Start of Block

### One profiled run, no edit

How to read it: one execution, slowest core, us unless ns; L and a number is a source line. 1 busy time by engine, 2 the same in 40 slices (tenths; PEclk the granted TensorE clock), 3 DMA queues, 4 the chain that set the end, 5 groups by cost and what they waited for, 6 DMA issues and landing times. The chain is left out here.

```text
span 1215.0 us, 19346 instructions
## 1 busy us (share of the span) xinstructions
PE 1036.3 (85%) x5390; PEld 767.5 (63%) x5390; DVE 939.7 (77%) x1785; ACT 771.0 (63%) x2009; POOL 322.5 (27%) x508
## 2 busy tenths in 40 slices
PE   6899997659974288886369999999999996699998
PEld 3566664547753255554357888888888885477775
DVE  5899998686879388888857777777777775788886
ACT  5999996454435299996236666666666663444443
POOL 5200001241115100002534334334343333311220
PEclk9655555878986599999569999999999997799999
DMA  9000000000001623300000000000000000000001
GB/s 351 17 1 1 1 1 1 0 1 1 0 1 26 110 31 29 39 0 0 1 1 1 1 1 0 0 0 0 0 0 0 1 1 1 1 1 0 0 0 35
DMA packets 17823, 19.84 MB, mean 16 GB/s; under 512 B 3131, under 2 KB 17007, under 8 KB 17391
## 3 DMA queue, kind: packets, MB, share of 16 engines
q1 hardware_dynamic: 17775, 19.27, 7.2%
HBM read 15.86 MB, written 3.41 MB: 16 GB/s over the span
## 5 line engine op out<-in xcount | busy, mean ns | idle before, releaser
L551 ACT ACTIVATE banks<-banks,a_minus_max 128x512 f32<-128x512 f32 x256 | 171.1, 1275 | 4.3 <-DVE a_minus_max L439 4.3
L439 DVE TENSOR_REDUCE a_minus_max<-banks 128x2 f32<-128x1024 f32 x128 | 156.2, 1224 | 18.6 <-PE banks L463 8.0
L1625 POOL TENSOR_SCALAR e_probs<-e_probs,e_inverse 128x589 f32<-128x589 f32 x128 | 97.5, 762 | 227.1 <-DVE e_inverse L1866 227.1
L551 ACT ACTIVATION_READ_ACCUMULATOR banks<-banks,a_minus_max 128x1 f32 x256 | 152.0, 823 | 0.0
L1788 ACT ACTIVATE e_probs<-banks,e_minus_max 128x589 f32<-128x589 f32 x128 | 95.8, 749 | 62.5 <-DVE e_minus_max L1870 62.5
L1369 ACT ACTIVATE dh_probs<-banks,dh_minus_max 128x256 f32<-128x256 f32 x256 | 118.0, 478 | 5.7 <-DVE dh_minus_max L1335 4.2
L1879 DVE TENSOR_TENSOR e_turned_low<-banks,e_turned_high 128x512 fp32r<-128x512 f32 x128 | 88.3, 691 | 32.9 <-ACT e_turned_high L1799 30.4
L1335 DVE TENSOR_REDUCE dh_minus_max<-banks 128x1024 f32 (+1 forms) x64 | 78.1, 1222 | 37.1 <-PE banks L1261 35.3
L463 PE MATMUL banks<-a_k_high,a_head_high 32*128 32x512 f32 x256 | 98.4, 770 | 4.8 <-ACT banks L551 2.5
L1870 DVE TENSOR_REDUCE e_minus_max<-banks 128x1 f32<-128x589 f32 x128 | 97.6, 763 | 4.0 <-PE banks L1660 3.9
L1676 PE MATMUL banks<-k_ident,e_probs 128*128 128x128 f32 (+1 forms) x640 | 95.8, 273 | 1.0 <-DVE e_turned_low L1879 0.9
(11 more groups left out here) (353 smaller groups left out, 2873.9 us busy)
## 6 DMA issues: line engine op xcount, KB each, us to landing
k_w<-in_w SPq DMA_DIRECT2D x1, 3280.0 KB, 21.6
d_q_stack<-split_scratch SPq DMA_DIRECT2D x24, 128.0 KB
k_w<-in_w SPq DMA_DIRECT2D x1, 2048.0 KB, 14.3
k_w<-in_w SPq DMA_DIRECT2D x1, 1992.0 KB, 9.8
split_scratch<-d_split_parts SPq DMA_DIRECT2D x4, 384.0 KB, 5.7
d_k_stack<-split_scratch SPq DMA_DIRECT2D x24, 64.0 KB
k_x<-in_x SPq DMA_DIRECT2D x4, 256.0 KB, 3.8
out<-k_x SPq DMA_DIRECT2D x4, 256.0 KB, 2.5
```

End of Block

Retype all of the records above, keeping them identical.

# ANSWER SPACE
### One profiled run, no edit

How to read it: one execution, slowest core, us unless ns; L and a number is a source line. 1 busy time by engine, 2 the same in 40 slices (tenths; PEclk the granted TensorE clock), 3 DMA queues, 4 the chain that set the end, 5 groups by cost and what they waited for, 6 DMA issues and landing times. The chain is left out here.

```text
span 1215.0 us, 19346 instructions
## 1 busy us (share of the span) xinstructions
PE 1036.3 (85%) x5390; PEld 767.5 (63%) x5390; DVE 939.7 (77%) x1785; ACT 771.0 (63%) x2009; POOL 322.5 (27%) x508
## 2 busy tenths in 40 slices
PE   6899997659974288886369999999999996699998
PEld 3566664547753255554357888888888885477775
DVE  5899998686879388888857777777777775788886
ACT  5999996454435299996236666666666663444443
POOL 5200001241115100002534334334343333311220
PEclk9655555878986599999569999999999997799999
DMA  9000000000001623300000000000000000000001
GB/s 351 17 1 1 1 1 1 0 1 1 0 1 26 110 31 29 39 0 0 1 1 1 1 1 0 0 0 0 0 0 0 1 1 1 1 1 0 0 0 35
DMA packets 17823, 19.84 MB, mean 16 GB/s; under 512 B 3131, under 2 KB 17007, under 8 KB 17391
## 3 DMA queue, kind: packets, MB, share of 16 engines
q1 hardware_dynamic: 17775, 19.27, 7.2%
HBM read 15.86 MB, written 3.41 MB: 16 GB/s over the span
## 5 line engine op out<-in xcount | busy, mean ns | idle before, releaser
L551 ACT ACTIVATE banks<-banks,a_minus_max 128x512 f32<-128x512 f32 x256 | 171.1, 1275 | 4.3 <-DVE a_minus_max L439 4.3
L439 DVE TENSOR_REDUCE a_minus_max<-banks 128x2 f32<-128x1024 f32 x128 | 156.2, 1224 | 18.6 <-PE banks L463 8.0
L1625 POOL TENSOR_SCALAR e_probs<-e_probs,e_inverse 128x589 f32<-128x589 f32 x128 | 97.5, 762 | 227.1 <-DVE e_inverse L1866 227.1
L551 ACT ACTIVATION_READ_ACCUMULATOR banks<-banks,a_minus_max 128x1 f32 x256 | 152.0, 823 | 0.0
L1788 ACT ACTIVATE e_probs<-banks,e_minus_max 128x589 f32<-128x589 f32 x128 | 95.8, 749 | 62.5 <-DVE e_minus_max L1870 62.5
L1369 ACT ACTIVATE dh_probs<-banks,dh_minus_max 128x256 f32<-128x256 f32 x256 | 118.0, 478 | 5.7 <-DVE dh_minus_max L1335 4.2
L1879 DVE TENSOR_TENSOR e_turned_low<-banks,e_turned_high 128x512 fp32r<-128x512 f32 x128 | 88.3, 691 | 32.9 <-ACT e_turned_high L1799 30.4
L1335 DVE TENSOR_REDUCE dh_minus_max<-banks 128x1024 f32 (+1 forms) x64 | 78.1, 1222 | 37.1 <-PE banks L1261 35.3
L463 PE MATMUL banks<-a_k_high,a_head_high 32*128 32x512 f32 x256 | 98.4, 770 | 4.8 <-ACT banks L551 2.5
L1870 DVE TENSOR_REDUCE e_minus_max<-banks 128x1 f32<-128x589 f32 x128 | 97.6, 763 | 4.0 <-PE banks L1660 3.9
L1676 PE MATMUL banks<-k_ident,e_probs 128*128 128x128 f32 (+1 forms) x640 | 95.8, 273 | 1.0 <-DVE e_turned_low L1879 0.9
(11 more groups left out here) (353 smaller groups left out, 2873.9 us busy)
## 6 DMA issues: line engine op xcount, KB each, us to landing
k_w<-in_w SPq DMA_DIRECT2D x1, 3280.0 KB, 21.6
d_q_stack<-split_scratch SPq DMA_DIRECT2D x24, 128.0 KB
k_w<-in_w SPq DMA_DIRECT2D x1, 2048.0 KB, 14.3
k_w<-in_w SPq DMA_DIRECT2D x1, 1992.0 KB, 9.8
split_scratch<-d_split_parts SPq DMA_DIRECT2D x4, 384.0 KB, 5.7
d_k_stack<-split_scratch SPq DMA_DIRECT2D x24, 64.0 KB
k_x<-in_x SPq DMA_DIRECT2D x4, 256.0 KB, 3.8
out<-k_x SPq DMA_DIRECT2D x4, 256.0 KB, 2.5
```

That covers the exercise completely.